ReplyDeleteAll those gifts of the Lord, going all the way back, all the way back to our being foreknown and predestined! For me that underlines that the grace of God comes first. It would go like this: after years of deserved exile, we're back with the Lord because of his joy in us, OR, after we've done just everything wrong, remember that nothing can separate us from his love since he loved us long before we were even born. I think that's the right way to go. "Election" can seem scary and unknowable, but instead it's really how God gives us our firm foundation in the battle, reminding us that we live in the world of his joy in us and ours in him.
Any Bible truth can be twisted and perverted, including the truth of his abiding mercy. But that's not a good reason for us to turn down his encouraging long-term plan. Too much joy? Are you saying that you don't need it, that you're talented at facing the reality of your life and toughing it out?
John Murray taught us that the hardest Sabbath question was the shift to the beginning of the week. There isn't that much to work with, I know. But we are very clear that our joyful rest in the Lord is what already gives us the strength we need to live this hard life.
By now you know how I complain about preachers who think it's fine to end a sermon with, "may the Lord use this in your lives," when he means, "I haven't a clue." Application is a wonderful godly blessing. Now I hope to tweak that: it doesn't have to be on the end. It could well fit as you go along. "Are you thinking how you could possibly do this, what the Lord asks of you? I am too, it's too much. So before we go on, let's think through our joy. Let's remember that the Lord loved us before we ever loved him, and that he loved us not because he made a mistake, but he loved us especially when he knew what we were like, deep down."
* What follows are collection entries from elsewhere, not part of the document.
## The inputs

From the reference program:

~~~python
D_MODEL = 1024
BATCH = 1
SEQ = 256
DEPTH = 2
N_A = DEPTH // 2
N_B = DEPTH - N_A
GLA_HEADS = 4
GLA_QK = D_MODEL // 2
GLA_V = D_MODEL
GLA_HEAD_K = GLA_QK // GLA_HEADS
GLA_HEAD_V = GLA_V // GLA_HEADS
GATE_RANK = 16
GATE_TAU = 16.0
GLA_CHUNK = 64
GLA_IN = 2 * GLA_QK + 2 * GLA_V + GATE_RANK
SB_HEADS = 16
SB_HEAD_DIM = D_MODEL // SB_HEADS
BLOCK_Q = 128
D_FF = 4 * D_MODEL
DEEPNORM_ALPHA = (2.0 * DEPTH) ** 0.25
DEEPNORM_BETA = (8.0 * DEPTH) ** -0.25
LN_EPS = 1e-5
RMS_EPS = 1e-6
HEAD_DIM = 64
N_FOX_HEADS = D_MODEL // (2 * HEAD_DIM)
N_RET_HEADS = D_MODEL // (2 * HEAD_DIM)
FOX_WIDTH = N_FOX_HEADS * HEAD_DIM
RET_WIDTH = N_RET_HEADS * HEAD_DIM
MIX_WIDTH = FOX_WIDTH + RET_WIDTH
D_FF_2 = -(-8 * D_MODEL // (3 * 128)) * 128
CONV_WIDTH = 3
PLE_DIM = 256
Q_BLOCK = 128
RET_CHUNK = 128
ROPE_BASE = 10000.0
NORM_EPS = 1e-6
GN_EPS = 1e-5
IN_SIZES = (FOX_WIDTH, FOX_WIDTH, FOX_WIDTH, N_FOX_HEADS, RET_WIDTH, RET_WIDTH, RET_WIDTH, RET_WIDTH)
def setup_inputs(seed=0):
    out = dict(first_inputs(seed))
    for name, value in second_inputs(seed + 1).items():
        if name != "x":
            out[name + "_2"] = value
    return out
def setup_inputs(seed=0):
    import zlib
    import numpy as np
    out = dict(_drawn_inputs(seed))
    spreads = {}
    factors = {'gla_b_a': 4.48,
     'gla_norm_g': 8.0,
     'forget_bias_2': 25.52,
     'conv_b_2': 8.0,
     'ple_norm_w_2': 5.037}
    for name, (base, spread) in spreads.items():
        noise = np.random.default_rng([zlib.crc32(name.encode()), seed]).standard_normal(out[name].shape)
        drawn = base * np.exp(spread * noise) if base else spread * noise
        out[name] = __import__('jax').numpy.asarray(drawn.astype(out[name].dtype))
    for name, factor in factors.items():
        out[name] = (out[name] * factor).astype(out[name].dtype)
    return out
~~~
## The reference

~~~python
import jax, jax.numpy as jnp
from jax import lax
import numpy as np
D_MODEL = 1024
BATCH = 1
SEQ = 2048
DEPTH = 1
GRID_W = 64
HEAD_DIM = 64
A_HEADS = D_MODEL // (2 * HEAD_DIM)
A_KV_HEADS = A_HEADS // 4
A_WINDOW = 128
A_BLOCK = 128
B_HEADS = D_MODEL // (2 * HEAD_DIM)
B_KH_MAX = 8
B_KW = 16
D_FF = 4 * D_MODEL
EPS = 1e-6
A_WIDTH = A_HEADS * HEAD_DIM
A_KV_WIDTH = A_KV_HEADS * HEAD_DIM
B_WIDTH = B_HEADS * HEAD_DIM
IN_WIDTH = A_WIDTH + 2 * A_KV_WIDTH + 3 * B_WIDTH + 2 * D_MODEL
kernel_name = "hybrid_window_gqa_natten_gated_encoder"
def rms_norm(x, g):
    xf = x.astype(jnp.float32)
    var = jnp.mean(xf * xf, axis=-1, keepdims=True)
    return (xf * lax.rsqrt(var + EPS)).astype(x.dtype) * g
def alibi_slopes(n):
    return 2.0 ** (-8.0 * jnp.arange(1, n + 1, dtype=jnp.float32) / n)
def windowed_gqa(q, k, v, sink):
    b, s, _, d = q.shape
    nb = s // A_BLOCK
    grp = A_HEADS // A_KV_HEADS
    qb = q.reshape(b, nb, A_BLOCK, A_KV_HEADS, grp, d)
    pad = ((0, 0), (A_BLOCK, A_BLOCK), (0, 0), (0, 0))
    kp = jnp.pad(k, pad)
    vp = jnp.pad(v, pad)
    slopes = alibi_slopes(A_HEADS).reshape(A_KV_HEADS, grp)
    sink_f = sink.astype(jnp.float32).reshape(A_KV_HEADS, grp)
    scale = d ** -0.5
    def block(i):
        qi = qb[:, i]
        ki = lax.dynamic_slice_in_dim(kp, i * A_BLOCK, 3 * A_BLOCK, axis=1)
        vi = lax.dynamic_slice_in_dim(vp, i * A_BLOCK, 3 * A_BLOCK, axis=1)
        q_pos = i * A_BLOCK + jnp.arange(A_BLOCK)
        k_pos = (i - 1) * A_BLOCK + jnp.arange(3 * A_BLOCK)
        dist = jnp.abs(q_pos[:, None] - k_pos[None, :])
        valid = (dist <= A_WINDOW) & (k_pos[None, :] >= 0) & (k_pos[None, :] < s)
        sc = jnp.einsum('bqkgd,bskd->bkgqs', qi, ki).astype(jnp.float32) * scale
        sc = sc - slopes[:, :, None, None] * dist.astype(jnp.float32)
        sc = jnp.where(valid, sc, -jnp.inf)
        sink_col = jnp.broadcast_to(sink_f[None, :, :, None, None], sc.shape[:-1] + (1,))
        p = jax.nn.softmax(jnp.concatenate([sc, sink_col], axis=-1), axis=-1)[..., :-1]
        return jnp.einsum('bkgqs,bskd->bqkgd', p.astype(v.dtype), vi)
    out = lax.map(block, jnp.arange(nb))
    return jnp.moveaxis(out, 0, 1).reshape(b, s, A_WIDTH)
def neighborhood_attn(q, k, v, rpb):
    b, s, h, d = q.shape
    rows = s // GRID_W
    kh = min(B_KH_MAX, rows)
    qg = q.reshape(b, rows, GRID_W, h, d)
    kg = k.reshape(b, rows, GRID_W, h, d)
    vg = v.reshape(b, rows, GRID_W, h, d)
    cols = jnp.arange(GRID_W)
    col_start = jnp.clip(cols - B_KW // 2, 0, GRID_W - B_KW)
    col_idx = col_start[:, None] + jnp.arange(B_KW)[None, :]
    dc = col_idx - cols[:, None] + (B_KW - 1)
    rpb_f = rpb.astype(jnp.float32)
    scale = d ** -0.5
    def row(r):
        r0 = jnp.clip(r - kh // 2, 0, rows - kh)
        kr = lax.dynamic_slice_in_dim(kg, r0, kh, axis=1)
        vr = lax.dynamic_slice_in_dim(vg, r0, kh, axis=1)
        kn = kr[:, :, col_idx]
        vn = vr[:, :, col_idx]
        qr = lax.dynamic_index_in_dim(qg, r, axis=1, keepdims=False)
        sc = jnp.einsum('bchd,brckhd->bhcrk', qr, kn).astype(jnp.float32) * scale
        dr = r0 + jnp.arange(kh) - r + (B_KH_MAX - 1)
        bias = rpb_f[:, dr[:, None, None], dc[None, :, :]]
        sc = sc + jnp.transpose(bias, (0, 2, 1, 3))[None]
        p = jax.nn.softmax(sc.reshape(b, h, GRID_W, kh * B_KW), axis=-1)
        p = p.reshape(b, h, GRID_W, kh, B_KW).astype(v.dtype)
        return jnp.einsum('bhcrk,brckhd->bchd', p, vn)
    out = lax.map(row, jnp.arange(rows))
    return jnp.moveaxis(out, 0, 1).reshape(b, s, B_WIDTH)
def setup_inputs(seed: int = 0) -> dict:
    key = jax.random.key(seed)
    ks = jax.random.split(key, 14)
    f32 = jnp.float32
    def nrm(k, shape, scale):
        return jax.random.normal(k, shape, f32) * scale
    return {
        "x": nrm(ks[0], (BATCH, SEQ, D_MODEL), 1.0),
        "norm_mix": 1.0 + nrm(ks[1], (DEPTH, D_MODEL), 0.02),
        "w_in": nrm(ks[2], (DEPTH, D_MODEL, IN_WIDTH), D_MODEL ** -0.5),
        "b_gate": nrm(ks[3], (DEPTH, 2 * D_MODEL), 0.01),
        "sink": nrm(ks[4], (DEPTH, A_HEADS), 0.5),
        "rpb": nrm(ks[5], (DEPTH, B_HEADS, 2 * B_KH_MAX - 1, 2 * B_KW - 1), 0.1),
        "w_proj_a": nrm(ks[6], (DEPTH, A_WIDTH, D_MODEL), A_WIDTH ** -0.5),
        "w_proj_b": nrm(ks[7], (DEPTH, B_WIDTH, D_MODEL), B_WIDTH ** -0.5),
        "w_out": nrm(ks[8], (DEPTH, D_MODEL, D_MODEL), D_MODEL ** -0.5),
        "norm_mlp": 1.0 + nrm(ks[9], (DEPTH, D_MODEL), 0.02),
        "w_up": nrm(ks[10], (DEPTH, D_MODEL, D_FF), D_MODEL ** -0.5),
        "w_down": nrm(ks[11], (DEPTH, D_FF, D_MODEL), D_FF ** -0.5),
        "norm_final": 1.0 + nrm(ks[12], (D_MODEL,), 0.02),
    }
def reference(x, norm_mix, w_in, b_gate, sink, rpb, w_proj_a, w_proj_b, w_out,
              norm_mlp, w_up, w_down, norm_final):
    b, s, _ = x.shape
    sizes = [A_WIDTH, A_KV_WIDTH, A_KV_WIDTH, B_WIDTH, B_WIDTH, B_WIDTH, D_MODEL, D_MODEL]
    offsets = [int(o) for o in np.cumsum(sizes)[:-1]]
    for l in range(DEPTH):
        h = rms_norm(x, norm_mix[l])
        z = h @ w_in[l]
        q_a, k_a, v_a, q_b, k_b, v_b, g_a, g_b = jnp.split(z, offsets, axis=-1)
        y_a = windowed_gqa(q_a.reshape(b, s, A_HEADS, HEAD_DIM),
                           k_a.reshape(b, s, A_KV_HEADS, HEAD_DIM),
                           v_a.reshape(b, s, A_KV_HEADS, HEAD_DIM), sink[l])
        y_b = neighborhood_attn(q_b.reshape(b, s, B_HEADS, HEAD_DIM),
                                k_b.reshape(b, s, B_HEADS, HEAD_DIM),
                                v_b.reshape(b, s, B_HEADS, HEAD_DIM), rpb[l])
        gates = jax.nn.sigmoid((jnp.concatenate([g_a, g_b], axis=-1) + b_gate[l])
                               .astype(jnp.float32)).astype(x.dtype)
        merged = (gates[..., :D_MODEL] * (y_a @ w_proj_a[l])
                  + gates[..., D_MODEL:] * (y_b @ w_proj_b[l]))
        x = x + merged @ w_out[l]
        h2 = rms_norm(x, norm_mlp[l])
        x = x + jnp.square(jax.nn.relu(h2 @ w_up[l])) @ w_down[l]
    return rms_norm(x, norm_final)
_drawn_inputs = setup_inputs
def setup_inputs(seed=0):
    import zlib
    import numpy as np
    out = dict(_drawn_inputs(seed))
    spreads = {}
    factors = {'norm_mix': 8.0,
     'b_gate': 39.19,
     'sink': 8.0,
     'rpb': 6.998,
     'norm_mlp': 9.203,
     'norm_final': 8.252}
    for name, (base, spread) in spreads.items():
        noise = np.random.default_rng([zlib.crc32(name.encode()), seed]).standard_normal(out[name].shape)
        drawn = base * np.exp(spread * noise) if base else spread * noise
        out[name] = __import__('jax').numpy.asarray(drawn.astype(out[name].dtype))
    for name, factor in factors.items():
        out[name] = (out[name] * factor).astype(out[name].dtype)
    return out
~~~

Hebrews 4 gives us a bigger picture: For if Joshua had given them rest, God would not have spoken of another day later on. So then, there remains a Sabbath rest for the people of God, for whoever has entered God's rest has also rested from his works as God did from his. Let us therefore strive to enter that rest, so that no one may fall by the same sort of disobedience. For the word of God is living and active, sharper than any two- edged sword, piercing to the division of soul and of spirit, of joints and of marrow, and discerning the thoughts and intentions of the heart. And no creature is hidden from his sight, but all are naked and exposed to the eyes of him to whom we must give account.
So God's rest comes when we rest from our own works, and to do that we must strive for it. Work hard to rest? I think so. Read those Pharisee stories again, and see how they don't come to Jesus because healthy people don't need a real doctor. We may have to work at it to see how needy we are. We have to decide whether our joy comes from admiring our own character or from being so glad that the Lord loves us. There's nothing standing in our way, is there? So hurry up and get some rest!